#### Material provided ####

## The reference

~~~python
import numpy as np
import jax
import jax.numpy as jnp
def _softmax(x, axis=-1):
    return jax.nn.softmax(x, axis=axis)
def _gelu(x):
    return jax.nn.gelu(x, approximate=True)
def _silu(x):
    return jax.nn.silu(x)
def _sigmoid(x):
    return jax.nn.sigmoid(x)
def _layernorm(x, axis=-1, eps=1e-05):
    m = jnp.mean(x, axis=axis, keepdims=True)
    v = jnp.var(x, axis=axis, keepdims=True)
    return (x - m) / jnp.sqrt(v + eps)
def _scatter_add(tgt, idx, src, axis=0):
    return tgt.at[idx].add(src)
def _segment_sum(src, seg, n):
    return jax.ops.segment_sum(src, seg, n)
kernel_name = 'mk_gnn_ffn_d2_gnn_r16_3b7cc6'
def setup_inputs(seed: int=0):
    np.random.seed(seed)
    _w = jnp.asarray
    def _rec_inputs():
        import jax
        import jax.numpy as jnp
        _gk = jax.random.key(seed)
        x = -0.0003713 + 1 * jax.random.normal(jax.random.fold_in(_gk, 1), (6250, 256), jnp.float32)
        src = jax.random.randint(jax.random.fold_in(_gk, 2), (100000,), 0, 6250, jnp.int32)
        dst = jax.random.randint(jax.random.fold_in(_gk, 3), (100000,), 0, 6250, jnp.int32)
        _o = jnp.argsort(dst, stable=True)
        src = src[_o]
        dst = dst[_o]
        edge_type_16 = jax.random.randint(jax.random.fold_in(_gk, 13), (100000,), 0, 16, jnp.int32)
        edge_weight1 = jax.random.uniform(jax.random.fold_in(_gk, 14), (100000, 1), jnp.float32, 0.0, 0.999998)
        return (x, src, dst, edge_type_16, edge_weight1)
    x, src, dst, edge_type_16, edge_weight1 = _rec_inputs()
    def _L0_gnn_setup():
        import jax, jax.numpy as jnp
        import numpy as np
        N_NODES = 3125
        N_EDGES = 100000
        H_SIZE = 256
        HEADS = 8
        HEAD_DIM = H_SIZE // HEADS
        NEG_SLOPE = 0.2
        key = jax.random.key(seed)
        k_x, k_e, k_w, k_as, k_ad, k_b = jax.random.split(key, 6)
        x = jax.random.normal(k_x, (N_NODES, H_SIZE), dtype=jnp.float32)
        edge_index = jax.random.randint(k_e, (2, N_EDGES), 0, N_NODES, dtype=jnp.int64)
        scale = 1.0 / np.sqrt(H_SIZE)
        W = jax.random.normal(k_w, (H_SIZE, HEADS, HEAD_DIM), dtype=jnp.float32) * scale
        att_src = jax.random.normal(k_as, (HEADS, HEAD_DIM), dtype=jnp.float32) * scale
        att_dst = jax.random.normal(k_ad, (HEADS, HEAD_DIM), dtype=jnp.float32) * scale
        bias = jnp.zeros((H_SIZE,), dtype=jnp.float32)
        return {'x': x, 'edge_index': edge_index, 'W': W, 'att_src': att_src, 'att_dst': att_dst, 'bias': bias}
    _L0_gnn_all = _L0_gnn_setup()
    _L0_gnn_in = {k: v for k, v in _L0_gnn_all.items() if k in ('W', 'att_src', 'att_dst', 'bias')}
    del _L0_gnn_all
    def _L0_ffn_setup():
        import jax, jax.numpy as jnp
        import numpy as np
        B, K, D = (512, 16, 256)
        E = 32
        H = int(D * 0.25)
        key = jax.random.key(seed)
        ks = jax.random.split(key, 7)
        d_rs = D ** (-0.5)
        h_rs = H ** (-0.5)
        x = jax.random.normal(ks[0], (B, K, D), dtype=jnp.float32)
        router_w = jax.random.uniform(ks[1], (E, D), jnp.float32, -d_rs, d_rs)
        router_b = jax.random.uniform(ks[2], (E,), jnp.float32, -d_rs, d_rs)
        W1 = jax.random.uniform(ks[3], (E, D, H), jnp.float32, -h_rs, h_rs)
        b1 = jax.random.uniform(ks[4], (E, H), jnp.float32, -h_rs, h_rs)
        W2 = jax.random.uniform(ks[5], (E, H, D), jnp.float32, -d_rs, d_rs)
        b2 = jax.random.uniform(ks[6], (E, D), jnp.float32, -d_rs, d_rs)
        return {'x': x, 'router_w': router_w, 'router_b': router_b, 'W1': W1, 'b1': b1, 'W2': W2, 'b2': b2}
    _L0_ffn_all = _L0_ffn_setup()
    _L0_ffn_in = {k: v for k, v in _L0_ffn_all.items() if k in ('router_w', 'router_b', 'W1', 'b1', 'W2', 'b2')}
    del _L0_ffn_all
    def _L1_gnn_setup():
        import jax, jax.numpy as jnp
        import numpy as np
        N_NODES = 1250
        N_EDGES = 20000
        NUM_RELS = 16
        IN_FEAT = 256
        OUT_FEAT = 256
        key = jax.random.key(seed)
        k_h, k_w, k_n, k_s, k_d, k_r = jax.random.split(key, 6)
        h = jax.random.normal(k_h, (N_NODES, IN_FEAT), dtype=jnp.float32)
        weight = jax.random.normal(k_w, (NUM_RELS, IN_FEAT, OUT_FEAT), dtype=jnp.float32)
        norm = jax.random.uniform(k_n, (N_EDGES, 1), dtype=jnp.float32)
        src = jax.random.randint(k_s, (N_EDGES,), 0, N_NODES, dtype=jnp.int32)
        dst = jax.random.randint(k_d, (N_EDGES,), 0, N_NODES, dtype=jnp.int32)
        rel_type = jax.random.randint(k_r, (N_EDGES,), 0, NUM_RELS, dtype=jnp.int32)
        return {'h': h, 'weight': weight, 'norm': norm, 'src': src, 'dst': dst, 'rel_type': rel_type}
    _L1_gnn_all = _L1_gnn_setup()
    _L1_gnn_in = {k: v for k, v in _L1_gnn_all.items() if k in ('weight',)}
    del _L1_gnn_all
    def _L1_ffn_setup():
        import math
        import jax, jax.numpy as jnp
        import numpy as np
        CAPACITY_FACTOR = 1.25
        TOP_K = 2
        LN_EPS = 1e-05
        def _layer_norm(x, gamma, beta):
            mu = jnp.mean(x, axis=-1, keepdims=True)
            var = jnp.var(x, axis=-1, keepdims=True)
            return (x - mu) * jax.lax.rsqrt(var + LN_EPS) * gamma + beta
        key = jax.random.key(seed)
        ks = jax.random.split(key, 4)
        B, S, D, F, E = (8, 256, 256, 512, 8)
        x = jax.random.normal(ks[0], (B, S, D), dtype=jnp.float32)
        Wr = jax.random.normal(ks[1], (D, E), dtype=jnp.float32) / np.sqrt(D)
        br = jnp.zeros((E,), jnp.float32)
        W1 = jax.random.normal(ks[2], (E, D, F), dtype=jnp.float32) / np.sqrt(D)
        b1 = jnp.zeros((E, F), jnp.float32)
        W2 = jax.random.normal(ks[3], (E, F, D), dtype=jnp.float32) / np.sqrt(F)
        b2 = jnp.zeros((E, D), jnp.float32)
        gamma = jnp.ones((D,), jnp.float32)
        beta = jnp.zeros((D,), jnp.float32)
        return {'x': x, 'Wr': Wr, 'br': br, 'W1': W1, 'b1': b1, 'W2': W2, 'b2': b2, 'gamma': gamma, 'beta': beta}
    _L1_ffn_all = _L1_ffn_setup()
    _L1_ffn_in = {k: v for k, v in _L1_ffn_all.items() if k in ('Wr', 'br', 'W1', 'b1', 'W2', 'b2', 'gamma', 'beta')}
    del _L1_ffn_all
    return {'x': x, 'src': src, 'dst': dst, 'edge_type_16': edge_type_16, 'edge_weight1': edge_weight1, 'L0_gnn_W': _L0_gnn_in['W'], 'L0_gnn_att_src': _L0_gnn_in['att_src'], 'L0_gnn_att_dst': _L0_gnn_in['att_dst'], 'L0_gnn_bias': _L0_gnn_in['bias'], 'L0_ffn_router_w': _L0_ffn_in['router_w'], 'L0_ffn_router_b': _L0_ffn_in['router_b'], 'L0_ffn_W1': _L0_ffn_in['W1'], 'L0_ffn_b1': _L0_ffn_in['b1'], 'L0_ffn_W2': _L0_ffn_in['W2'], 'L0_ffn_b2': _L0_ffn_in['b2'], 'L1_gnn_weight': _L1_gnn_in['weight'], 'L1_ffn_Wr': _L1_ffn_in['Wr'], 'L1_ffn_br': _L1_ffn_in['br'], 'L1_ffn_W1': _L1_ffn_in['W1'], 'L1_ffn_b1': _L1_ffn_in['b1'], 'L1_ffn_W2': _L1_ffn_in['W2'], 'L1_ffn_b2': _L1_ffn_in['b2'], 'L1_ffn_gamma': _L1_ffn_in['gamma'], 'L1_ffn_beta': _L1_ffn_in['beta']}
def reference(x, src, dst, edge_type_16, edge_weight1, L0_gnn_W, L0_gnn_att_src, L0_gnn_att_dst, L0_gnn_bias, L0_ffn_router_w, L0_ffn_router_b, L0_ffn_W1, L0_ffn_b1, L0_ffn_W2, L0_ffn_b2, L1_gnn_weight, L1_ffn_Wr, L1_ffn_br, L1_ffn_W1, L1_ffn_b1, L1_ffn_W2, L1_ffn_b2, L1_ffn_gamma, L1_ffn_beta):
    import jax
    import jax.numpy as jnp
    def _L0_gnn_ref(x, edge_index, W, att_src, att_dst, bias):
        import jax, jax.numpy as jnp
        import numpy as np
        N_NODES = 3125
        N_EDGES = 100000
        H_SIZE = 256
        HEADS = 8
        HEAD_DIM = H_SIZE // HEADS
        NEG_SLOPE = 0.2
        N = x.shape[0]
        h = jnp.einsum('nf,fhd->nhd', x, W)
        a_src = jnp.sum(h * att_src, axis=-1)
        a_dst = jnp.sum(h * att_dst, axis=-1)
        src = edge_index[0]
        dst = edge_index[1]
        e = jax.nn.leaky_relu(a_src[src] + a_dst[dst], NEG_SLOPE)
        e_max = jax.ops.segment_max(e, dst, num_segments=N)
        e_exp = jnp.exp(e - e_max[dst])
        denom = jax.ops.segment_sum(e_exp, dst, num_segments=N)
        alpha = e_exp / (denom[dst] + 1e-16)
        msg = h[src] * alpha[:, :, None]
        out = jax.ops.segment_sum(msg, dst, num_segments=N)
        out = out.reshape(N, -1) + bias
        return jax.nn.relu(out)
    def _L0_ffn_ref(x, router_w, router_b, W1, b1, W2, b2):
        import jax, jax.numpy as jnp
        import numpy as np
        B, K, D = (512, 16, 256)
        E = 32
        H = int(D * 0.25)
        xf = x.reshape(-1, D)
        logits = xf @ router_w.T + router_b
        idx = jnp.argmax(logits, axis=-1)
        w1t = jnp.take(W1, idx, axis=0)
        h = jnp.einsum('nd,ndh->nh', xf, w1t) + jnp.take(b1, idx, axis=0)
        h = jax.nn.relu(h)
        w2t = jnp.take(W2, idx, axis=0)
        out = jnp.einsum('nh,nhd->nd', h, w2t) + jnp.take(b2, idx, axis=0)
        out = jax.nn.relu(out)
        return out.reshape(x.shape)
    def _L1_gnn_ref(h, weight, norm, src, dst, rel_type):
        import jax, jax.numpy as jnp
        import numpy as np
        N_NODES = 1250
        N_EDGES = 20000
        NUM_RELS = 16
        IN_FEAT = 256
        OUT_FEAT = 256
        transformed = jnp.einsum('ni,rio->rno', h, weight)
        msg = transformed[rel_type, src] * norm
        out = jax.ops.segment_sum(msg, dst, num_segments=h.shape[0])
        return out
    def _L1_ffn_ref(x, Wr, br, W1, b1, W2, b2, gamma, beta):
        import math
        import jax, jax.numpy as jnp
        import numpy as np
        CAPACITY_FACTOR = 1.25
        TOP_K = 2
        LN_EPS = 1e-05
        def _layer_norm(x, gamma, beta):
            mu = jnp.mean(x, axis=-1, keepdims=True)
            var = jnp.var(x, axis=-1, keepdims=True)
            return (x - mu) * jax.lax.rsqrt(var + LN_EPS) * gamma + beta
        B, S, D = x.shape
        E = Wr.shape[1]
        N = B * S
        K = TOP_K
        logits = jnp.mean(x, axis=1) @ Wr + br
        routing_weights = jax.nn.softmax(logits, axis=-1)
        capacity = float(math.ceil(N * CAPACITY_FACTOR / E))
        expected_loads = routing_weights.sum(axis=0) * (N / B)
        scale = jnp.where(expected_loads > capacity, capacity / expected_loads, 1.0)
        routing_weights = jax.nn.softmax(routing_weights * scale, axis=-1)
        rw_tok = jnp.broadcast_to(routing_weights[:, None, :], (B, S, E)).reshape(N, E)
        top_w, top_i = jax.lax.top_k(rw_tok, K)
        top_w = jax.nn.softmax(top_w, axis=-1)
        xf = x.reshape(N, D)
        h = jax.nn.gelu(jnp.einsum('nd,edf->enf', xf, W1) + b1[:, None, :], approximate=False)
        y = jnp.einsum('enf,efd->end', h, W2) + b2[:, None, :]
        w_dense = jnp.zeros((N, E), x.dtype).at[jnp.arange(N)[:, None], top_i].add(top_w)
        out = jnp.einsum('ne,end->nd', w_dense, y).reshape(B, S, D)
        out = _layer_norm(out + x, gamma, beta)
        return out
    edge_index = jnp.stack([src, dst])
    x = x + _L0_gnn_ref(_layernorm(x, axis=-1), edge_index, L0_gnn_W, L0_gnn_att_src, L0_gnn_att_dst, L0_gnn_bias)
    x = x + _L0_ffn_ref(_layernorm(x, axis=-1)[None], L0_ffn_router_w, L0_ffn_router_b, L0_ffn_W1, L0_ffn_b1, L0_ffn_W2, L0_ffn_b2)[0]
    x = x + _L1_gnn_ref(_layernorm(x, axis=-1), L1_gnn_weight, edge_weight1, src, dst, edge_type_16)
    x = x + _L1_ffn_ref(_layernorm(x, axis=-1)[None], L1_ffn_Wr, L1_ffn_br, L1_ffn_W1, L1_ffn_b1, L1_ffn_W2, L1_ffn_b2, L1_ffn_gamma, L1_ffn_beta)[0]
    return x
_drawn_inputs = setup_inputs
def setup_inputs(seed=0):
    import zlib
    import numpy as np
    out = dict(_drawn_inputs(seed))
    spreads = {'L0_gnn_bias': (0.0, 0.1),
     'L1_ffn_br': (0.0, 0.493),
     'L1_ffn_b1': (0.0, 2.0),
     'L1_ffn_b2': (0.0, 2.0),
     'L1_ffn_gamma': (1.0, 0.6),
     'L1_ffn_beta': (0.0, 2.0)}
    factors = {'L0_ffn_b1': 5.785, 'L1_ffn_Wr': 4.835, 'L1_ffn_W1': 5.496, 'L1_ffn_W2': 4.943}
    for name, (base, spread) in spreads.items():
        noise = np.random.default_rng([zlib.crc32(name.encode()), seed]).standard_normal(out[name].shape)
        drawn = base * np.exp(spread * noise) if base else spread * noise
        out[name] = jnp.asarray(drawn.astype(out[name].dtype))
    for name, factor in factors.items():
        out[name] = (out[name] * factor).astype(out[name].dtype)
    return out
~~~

####

§ Your objective
Retype exactly the lines above, from the one with "logits = jnp.mean(x, axis=1)" through the one with "y = jnp.einsum('enf,efd->end', h, W2)", inclusive.

§ Exercise response
        logits = jnp.mean(x, axis=1) @ Wr + br
        routing_weights = jax.nn.softmax(logits, axis=-1)
        capacity = float(math.ceil(N * CAPACITY_FACTOR / E))
        expected_loads = routing_weights.sum(axis=0) * (N / B)
        scale = jnp.where(expected_loads > capacity, capacity / expected_loads, 1.0)
        routing_weights = jax.nn.softmax(routing_weights * scale, axis=-1)
        rw_tok = jnp.broadcast_to(routing_weights[:, None, :], (B, S, E)).reshape(N, E)
        top_w, top_i = jax.lax.top_k(rw_tok, K)
        top_w = jax.nn.softmax(top_w, axis=-1)
        xf = x.reshape(N, D)
        h = jax.nn.gelu(jnp.einsum('nd,edf->enf', xf, W1) + b1[:, None, :], approximate=False)
        y = jnp.einsum('enf,efd->end', h, W2) + b2[:, None, :]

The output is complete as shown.